Netanyahu hükümetleri ile çürümüş liderliğinin yargı, eğitim, ordu gibi ülkenin üç temel kurumunu perişan ettiğini, İsaraillilerin son yıllardaki tüm enerjilerinin Netanyahu ailesinin Çavuşevsku-vari serüvenleriyle emildiğini, toplumun ortadan büsbütün bölündüğünü, birlik-beraberlik adına bunun başlıbaşına bir güvenlik zaafı yarattığını belirtiyor “güvercin” Grossman. Harari’den öte bir saptamayla, savaşın İsrail’i ve İsrail’le birlikte dünyanın gerisini daha da sağa kaydıracağını, radikalleştireceğini ve militanlaştıracağını öngörüyor. 

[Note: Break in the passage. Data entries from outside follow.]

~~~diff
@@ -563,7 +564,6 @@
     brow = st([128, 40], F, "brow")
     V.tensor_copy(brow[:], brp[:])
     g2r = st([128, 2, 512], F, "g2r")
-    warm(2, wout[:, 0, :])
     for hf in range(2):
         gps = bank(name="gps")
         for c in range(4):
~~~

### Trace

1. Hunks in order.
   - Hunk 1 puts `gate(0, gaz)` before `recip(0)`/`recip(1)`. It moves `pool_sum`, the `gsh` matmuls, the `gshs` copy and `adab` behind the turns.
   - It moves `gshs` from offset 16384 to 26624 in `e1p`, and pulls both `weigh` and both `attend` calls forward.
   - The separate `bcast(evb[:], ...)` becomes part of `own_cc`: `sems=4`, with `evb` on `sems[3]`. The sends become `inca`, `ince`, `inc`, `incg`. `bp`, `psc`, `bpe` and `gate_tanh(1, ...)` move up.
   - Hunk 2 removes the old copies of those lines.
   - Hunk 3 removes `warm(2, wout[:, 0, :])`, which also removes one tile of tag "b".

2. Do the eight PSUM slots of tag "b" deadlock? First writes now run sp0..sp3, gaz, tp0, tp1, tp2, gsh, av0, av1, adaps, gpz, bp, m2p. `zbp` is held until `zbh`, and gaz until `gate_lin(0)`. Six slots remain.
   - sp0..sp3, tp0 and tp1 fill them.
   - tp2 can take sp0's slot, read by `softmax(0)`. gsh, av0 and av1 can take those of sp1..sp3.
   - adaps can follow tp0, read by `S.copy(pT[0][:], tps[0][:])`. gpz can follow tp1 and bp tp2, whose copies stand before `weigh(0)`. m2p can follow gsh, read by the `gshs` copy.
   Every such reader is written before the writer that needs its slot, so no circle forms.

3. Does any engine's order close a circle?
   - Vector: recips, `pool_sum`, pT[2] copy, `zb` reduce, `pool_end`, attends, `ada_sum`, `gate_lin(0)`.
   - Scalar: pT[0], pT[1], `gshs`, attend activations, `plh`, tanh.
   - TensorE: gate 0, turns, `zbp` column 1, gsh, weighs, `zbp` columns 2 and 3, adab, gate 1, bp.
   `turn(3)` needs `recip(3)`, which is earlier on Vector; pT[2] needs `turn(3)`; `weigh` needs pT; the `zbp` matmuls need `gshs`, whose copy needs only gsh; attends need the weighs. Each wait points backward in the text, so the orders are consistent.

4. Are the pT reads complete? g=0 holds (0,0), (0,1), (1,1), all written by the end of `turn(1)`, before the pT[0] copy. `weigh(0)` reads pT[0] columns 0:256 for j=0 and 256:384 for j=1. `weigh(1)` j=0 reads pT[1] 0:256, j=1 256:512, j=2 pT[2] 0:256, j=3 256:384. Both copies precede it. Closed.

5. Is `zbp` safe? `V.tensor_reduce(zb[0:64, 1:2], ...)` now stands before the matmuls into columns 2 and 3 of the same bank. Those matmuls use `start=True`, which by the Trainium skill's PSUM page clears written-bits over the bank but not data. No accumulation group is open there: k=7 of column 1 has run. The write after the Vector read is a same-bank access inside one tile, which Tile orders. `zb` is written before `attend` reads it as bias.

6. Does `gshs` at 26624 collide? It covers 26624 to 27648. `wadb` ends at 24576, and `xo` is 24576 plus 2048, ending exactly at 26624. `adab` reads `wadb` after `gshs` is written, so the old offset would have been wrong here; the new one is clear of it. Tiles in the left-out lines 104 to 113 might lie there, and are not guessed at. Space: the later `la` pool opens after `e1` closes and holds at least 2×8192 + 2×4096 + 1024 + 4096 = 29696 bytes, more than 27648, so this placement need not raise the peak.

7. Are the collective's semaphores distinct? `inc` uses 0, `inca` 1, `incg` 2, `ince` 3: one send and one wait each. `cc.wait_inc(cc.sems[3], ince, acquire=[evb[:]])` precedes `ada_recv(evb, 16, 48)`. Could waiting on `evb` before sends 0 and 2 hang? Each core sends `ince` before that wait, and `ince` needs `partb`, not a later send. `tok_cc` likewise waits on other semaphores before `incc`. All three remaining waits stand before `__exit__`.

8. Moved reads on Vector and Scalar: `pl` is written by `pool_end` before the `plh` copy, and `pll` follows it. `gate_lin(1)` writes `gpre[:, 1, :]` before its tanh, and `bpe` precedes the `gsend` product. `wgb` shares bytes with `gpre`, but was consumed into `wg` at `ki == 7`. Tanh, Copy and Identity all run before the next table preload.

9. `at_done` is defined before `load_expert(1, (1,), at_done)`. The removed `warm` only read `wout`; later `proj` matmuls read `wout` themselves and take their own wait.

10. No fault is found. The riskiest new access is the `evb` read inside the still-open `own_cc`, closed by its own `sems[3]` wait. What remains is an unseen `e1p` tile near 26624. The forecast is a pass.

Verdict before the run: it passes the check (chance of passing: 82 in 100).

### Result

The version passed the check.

“Savaşla, İsrail kimliğini şekillendiren en uç önyargılar ve nefret kalıplarının derinleşeceğini, İsrail politikasını şartlayan en geleneksel kutuplaşma ve yarılmaların artacağını, keskinleşeceğini” değerlendiriyor. 

Diyalog umudunun uzun seneler için heyhat sonlanacağından dem vuruyor. 

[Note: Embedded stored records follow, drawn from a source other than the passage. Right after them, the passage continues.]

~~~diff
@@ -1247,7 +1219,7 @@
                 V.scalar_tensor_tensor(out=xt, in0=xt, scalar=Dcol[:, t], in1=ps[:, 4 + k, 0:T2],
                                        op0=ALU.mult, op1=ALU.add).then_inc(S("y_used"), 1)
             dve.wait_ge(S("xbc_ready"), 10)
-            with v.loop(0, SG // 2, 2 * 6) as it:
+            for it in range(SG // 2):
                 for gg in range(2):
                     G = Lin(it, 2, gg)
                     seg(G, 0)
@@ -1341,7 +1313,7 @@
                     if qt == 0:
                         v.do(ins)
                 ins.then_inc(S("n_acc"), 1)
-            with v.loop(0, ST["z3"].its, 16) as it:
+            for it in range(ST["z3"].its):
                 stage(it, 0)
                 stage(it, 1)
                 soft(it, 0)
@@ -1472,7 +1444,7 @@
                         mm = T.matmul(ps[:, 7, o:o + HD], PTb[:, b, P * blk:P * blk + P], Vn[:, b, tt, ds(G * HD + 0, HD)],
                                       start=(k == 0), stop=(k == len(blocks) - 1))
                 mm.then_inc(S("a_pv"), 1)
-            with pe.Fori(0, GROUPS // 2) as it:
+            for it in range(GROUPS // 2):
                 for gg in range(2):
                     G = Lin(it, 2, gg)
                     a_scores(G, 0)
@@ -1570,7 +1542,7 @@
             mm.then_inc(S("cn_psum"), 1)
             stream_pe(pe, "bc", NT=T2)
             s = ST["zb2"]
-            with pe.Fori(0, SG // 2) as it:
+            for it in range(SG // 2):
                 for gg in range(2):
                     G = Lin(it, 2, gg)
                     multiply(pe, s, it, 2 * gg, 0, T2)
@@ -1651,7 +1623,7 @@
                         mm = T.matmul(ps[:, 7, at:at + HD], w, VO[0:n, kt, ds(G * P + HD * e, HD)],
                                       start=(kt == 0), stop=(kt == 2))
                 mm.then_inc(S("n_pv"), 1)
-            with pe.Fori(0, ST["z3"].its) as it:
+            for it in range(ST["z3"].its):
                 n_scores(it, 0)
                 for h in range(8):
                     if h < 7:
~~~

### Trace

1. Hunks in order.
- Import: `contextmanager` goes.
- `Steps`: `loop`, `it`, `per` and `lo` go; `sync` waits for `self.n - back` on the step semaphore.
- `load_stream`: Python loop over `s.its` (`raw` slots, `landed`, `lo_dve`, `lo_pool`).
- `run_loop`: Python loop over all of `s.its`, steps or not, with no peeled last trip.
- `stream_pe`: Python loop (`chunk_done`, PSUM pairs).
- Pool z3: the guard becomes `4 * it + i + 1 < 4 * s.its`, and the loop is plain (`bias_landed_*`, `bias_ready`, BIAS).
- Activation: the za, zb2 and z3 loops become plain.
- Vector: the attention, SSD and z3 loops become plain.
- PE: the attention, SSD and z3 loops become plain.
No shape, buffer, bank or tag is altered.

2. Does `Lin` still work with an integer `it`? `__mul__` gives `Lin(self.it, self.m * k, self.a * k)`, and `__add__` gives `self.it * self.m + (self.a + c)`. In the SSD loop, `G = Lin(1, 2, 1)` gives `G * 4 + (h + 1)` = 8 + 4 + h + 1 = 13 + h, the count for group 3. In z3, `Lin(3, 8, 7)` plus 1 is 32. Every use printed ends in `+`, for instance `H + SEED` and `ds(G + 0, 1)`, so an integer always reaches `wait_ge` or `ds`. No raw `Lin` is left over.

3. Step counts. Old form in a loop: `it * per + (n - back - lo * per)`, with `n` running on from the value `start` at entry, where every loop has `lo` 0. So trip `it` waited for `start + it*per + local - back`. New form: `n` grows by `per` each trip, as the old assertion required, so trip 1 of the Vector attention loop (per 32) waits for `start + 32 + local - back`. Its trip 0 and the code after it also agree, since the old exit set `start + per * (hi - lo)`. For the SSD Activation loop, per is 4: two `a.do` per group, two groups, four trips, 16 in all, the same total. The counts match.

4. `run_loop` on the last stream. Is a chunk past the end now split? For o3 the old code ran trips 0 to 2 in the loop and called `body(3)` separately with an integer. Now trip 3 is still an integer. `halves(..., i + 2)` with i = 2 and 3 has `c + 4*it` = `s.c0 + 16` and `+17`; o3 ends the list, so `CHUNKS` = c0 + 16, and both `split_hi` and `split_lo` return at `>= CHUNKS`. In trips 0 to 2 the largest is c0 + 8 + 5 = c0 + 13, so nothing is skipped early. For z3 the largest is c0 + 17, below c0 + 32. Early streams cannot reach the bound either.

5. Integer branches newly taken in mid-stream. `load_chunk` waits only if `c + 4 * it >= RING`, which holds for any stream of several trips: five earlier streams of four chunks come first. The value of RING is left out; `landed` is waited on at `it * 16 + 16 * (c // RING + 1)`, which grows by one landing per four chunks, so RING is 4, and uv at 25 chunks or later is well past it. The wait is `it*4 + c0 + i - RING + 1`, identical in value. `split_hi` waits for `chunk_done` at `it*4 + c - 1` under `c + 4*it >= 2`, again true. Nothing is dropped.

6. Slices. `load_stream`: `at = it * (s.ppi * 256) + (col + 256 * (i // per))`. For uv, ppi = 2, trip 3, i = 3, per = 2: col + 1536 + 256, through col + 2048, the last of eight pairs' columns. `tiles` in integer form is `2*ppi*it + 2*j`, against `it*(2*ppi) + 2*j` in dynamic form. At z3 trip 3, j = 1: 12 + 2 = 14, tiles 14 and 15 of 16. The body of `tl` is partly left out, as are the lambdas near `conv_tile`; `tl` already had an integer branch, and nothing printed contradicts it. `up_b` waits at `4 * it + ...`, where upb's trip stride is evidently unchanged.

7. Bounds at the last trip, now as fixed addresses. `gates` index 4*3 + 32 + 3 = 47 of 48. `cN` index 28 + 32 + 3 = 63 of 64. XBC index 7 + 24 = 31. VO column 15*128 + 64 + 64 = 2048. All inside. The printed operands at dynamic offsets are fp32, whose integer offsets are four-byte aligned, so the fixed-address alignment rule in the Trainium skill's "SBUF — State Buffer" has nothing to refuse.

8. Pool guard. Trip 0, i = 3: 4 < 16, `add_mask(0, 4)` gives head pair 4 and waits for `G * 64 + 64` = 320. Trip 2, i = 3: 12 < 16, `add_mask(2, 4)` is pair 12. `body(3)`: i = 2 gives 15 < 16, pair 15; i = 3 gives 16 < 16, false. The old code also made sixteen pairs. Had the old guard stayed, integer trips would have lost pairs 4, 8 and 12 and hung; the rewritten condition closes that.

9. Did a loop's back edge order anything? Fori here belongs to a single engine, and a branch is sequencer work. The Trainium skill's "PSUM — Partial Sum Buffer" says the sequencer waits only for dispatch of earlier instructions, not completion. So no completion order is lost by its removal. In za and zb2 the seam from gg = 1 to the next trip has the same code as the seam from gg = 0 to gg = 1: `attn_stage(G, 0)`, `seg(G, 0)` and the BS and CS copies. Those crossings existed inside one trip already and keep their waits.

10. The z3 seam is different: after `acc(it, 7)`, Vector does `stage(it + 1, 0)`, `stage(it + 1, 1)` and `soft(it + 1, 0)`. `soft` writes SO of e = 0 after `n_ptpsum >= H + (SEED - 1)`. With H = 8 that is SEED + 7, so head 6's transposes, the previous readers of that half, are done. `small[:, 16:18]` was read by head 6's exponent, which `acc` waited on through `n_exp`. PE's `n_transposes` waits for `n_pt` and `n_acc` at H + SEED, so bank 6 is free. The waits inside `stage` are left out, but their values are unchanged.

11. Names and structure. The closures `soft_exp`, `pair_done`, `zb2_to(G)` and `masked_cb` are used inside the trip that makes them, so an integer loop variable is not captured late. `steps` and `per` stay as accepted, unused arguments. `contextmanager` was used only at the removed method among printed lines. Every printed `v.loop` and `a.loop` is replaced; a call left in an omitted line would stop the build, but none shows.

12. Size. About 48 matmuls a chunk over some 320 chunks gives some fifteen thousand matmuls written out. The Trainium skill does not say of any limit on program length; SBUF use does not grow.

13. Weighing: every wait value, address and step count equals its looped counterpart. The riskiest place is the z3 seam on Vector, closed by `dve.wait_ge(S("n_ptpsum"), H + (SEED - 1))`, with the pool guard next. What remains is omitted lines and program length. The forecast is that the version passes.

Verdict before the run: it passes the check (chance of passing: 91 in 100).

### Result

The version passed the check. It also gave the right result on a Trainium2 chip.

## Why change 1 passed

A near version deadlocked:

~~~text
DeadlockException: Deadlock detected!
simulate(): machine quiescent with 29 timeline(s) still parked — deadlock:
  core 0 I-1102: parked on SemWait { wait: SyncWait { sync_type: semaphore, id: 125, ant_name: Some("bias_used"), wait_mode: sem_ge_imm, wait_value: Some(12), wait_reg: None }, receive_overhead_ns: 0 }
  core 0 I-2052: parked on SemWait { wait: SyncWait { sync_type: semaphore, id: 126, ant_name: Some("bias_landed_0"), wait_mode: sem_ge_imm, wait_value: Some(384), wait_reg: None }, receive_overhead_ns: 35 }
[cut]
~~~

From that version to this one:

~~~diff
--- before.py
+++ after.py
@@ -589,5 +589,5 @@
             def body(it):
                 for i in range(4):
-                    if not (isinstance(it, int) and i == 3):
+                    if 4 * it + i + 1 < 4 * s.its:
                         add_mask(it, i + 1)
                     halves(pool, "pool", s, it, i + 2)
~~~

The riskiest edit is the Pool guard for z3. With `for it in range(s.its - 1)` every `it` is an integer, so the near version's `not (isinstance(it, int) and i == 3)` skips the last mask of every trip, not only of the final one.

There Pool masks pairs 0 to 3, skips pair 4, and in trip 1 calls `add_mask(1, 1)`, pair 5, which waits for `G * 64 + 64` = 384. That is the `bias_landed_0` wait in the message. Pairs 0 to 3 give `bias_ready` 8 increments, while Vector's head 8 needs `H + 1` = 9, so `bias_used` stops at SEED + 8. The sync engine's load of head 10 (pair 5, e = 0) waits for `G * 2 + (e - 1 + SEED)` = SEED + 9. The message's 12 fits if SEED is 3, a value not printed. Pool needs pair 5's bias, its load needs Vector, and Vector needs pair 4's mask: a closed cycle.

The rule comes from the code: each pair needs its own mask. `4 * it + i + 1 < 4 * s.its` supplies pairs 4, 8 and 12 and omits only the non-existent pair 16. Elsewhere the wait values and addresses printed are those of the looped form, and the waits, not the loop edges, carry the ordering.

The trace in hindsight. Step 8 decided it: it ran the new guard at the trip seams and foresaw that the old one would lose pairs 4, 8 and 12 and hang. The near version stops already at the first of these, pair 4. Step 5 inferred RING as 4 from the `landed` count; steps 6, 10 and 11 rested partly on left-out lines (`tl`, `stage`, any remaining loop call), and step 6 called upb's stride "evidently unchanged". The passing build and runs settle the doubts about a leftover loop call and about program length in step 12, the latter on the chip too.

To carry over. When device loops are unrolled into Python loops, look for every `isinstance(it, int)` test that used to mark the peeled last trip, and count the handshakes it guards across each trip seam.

Baştan itibaren çok büyük olasılıkla “reel politik” güçlerce murat edilen tam da buydu: Filistinliler ve Filistin varlığı ile diyalog imkanlarını tamamiyle yok etmek. 

Berlin Duvarı’nın yıkılması sonrasında dünya çapında umut yaratan en başlıca gelişmelerden biri 1993’teki Clinton, Rabin, Arafat’ın tarihi el sıkışması olmuştu.

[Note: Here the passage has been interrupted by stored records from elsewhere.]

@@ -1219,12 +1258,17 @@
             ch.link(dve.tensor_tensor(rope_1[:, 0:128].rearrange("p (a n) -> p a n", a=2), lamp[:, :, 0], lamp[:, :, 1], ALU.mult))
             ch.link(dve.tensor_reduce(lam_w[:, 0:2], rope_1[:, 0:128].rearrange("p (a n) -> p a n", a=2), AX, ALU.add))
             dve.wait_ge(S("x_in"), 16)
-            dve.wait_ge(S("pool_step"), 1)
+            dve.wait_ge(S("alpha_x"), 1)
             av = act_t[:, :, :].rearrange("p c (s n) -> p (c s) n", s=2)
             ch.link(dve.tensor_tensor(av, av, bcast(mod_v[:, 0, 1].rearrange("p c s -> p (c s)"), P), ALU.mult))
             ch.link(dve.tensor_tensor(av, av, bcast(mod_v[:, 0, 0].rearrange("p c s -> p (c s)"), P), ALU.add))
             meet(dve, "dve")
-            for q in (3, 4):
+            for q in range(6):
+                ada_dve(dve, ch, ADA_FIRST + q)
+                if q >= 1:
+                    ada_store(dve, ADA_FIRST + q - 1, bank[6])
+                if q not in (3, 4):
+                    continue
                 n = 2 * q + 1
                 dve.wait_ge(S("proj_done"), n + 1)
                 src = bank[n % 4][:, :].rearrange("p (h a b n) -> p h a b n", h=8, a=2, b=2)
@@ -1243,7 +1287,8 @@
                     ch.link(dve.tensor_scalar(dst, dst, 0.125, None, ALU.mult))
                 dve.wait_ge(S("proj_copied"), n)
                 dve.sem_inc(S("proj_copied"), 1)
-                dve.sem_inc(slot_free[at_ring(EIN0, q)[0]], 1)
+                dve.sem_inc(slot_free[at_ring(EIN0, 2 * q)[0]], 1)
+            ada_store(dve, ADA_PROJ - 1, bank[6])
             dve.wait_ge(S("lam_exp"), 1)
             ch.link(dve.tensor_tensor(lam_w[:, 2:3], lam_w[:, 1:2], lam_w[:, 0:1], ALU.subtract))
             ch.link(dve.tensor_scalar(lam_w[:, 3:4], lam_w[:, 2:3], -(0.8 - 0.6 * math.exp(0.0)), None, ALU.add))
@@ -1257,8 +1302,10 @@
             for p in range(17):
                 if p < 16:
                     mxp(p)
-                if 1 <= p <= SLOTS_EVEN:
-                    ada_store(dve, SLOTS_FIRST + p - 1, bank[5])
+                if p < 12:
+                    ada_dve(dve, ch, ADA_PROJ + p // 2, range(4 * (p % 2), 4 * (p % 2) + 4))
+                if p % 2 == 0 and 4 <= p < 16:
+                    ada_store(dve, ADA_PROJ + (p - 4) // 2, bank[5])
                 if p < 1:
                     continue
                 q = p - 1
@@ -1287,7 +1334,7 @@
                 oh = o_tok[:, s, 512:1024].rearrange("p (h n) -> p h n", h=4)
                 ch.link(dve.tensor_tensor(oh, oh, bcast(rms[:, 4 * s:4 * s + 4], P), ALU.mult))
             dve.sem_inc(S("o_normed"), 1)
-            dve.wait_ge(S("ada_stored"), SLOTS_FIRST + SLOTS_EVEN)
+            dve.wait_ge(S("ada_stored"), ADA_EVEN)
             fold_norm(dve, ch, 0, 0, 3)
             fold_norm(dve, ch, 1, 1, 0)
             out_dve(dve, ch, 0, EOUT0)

Bu kilometre taşı barış dalgası yalnızca iki yıl sürdü. 

1995’te sürecin başkahramanlarından Rabin’in İsrail’in radikal sağcıları tarafından ortadan kaldırılmasıyla, frenlenemeyen bir geri salınıma girildi. Derken 2000’de İsrail askerleriyle Mescidi Aksa’ya giren sağcı Şaron’la, ikinci geri vites yaşandı. Şaron’un sağ kolu Dov Weisglass’ın damardan ifadesiyle hedef o tarihten itibaren “Filistinlilerle siyasi görüşmeleri sonlandırmak” olageldi. 

7 Ekim saldırısı diyalog parantezini görünebilir gelecekte artık geri dönüş olmaksızın kapatıyor. Bundan sonrası tam bir kara delik.